IBF世界スーパー・フライ級タイトルマッチ
ジェルウィン・アンカハス対ジョナタン・ロドリゲス

  • 2021/04/23

在位4年半 アンカハスのV9戦
挑戦者はトップ戦線に急浮上の25歳

 2016年9月にIBF世界スーパー・フライ級王座を獲得してから4年半。長期政権を築いているジェルウィン・アンカハス(29=フィリピン)が同級3位にランクされるジョナタン・ロドリゲス(25=メキシコ)を相手に9度目の防衛戦に臨む。戴冠試合を含め9度の世界戦で8勝(6KO)1分の戦績を収めているサウスポーの王者が防衛のテープを伸ばすのか、それともトップ戦線に急浮上してきた新鋭が前評判を覆すのか。中身の濃い戦いが期待できそうだ。
 アンカハスは世界王座を奪った試合は自国フィリピンでの開催だったが、以後はマカオ(中国特別行政区)、ブリスベン(オーストラリア)、ベルファスト(イギリス)、コーパスクリスティ(アメリカ テキサス州)、フレズノ(アメリカ カリフォルニア州)、オークランド(アメリカ カリフォルニア州)、ストックトン(アメリカ カリフォルニア州)、プエブラ(メキシコ)と相手国か中立地で防衛戦を行ってきた。
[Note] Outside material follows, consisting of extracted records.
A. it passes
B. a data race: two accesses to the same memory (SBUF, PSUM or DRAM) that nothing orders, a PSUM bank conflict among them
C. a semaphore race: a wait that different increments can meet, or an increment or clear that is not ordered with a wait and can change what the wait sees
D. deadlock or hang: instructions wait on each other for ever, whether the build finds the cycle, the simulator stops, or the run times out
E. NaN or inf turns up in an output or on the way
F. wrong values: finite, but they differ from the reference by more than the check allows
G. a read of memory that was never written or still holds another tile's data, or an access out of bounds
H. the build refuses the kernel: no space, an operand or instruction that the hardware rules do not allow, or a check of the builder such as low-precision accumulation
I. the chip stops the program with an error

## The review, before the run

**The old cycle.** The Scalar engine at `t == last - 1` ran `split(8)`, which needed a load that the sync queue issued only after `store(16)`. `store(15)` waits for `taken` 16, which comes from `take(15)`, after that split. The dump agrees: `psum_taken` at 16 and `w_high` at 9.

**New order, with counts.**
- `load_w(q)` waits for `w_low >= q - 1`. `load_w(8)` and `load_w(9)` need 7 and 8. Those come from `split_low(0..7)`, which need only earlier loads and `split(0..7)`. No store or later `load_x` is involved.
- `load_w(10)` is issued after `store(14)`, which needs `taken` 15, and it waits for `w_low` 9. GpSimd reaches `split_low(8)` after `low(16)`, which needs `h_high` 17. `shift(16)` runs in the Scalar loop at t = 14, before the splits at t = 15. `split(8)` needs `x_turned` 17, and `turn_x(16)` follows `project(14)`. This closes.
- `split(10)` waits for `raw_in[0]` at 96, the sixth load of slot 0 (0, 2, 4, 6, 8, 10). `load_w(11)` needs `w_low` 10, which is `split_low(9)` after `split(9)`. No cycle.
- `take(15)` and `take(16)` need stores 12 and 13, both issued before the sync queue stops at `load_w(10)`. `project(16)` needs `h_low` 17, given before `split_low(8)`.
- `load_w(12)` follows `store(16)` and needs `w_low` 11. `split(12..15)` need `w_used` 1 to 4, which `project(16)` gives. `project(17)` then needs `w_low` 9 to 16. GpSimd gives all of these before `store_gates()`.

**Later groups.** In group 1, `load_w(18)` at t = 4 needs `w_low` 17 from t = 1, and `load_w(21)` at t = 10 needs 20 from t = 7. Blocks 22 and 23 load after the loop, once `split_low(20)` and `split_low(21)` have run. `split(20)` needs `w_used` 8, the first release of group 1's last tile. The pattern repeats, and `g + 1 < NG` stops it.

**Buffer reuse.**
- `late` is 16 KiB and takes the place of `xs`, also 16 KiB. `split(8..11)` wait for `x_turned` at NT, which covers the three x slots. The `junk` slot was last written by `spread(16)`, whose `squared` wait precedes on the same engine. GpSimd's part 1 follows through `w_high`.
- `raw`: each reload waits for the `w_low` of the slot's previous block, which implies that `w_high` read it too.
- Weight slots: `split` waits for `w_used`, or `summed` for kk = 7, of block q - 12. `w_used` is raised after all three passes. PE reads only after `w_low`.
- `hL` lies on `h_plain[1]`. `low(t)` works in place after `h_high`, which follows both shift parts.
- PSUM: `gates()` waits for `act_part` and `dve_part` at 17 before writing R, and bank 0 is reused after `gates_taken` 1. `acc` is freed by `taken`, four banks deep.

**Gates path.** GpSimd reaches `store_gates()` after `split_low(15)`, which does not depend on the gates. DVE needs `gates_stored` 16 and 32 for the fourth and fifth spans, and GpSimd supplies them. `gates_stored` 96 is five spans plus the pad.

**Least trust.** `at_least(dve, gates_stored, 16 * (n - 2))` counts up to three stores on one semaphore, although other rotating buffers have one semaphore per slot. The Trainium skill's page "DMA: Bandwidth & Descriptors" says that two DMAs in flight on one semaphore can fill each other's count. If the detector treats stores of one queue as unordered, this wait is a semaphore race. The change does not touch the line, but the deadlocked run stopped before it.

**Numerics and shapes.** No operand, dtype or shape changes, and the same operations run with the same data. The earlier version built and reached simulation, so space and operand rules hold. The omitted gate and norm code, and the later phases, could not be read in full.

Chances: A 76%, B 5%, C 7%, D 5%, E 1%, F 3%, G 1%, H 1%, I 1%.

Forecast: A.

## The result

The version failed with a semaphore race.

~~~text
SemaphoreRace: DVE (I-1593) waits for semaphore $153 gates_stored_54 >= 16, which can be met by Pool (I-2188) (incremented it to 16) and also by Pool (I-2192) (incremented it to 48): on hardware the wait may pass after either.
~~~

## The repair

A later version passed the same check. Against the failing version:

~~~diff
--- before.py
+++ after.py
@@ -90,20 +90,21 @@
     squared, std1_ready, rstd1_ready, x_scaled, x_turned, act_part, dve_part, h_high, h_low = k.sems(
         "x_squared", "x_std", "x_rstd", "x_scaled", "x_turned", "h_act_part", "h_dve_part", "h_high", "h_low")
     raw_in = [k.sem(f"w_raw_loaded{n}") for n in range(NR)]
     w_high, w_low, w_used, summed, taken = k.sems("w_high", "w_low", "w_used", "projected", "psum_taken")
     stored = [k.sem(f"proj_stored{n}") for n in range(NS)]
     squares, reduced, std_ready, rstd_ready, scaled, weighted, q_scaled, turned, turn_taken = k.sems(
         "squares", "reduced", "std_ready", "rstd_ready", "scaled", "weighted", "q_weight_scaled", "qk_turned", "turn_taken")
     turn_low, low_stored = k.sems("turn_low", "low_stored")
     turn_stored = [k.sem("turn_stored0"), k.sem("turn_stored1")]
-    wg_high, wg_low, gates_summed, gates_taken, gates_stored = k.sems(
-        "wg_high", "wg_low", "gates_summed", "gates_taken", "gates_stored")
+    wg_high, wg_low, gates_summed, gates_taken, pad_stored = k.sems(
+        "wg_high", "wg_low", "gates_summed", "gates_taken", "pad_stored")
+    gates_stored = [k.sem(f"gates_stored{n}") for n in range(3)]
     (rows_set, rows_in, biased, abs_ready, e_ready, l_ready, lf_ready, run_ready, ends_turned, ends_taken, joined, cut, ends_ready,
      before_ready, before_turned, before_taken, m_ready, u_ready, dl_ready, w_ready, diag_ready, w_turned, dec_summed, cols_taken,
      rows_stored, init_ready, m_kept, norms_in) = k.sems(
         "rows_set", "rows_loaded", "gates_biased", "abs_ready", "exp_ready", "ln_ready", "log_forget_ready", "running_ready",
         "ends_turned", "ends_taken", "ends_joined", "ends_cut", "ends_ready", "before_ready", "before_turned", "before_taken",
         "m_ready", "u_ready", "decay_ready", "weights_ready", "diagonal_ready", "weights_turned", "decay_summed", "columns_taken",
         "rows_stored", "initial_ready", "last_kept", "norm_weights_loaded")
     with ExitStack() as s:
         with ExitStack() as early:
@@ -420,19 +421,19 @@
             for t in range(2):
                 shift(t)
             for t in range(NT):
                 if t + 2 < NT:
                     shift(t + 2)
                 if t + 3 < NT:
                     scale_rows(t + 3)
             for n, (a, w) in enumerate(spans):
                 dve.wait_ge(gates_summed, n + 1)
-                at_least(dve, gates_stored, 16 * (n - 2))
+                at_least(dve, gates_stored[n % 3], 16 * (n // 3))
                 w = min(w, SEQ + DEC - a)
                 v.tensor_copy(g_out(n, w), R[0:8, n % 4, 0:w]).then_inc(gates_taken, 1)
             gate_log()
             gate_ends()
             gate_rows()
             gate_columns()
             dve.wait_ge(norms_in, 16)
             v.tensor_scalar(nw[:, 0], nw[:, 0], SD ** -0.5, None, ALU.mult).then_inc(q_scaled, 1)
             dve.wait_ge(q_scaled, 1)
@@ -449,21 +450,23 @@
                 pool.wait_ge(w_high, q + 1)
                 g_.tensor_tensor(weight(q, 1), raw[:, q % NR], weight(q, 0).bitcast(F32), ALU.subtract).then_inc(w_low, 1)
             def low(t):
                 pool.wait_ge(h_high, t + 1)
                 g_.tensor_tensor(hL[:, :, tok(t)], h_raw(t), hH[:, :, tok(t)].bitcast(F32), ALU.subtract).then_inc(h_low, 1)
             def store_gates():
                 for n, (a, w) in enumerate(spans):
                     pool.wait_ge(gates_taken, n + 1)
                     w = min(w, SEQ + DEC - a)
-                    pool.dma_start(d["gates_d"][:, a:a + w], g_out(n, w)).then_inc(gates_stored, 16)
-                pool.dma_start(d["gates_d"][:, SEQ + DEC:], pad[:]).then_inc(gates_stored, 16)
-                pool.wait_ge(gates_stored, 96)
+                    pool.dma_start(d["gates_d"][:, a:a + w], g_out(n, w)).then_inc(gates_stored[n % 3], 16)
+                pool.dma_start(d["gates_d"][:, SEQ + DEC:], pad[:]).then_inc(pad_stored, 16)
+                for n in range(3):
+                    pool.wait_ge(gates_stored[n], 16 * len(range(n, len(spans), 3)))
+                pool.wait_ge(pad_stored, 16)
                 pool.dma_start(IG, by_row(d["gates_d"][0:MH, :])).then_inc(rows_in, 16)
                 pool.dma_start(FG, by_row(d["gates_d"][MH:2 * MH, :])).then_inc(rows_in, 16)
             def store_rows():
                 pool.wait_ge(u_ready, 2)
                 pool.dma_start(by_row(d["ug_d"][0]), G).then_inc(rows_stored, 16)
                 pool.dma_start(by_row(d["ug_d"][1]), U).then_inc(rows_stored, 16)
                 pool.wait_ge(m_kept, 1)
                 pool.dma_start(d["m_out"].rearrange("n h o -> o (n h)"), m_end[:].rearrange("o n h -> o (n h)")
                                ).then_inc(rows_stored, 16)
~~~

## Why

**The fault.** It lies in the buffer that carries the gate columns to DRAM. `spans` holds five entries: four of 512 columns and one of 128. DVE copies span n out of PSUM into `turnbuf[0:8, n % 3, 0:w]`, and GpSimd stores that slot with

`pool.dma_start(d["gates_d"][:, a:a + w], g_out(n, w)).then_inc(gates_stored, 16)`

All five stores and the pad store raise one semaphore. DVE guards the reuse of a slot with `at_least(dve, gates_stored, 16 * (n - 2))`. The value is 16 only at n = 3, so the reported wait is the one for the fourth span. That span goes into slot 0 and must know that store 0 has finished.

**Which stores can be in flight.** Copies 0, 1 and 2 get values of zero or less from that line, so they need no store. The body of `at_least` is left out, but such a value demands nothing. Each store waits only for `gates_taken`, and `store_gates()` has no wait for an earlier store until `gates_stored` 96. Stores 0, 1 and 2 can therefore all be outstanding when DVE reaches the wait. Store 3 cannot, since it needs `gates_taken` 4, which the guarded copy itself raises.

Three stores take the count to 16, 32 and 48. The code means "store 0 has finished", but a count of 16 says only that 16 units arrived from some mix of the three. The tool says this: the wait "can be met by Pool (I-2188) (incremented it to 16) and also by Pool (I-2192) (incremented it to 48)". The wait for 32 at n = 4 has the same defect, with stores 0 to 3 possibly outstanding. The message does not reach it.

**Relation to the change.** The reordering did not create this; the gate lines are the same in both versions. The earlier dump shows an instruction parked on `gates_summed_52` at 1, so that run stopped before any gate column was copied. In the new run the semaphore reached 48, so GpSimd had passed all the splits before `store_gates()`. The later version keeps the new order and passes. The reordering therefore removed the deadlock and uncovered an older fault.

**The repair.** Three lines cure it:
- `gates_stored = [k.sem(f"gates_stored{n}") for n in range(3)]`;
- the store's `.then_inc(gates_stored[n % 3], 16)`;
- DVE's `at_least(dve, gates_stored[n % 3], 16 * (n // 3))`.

世界的なビッグネームとの対戦がない点は物足りないが、V8は価値ある記録といえる。世界6階級制覇王者のマニー・パッキャオ(フィリピン)のMPプロモーションズと契約を交わしており、2017年秋以降はトップランク社とも提携してきた。今回はPBC(プレミアム・ボクシング・チャンピオンズ)の下での初試合となる。
 アンカハスはスピード、パワー、スタミナなど高い次元でバランスのとれた戦力を備えたサウスポーで、観戦者にも大きな刺激を与える攻撃的なタイプといえる。35戦32勝(22KO)1敗2分という戦績もみごとである。ただ、その実力に見合った評価が得られているかというと疑問だ。この階級にはローマン・ゴンサレス(ニカラグア)、ファン・フランシスコ・エストラーダ(メキシコ)、井岡一翔(Ambition)、シーサケット・ソールンビサイ(タイ)といったビッグネームが揃っており、前三者は各2度の直接対決を済ませている。しかし、現時点では井岡とアンカハスは蚊帳の外といった状況だ。アンカハスの評価が突き抜けないのは、そうした点にも原因があるといえよう。
 挑戦者のロドリゲスは2015年8月にプロデビューした25歳のホープで、これが24戦目(22勝16KO1敗)にして初の大舞台登場となる。両ガードをアゴの前に置いた安心感を与える構えからワンツー主体で攻めるボクサーファイター型で、右ストレートは伸びがある。パンチ力も見た目以上にありそうだ。ただ、経験値という点では物足りなさが残る。世界的強豪との対戦は2年前のフェリペ・オルクタ(メキシコ)と、昨年12月のフリアン・イエドラス(メキシコ)戦の2度だけなのだ。しかもオルクタはエストラーダとの無冠戦で敗れたあとの再起戦だったし、イエドラスに至っては6連敗中だった点を割り引かなければならない。メキシコ国外での初試合という点も不安要素のひとつだ。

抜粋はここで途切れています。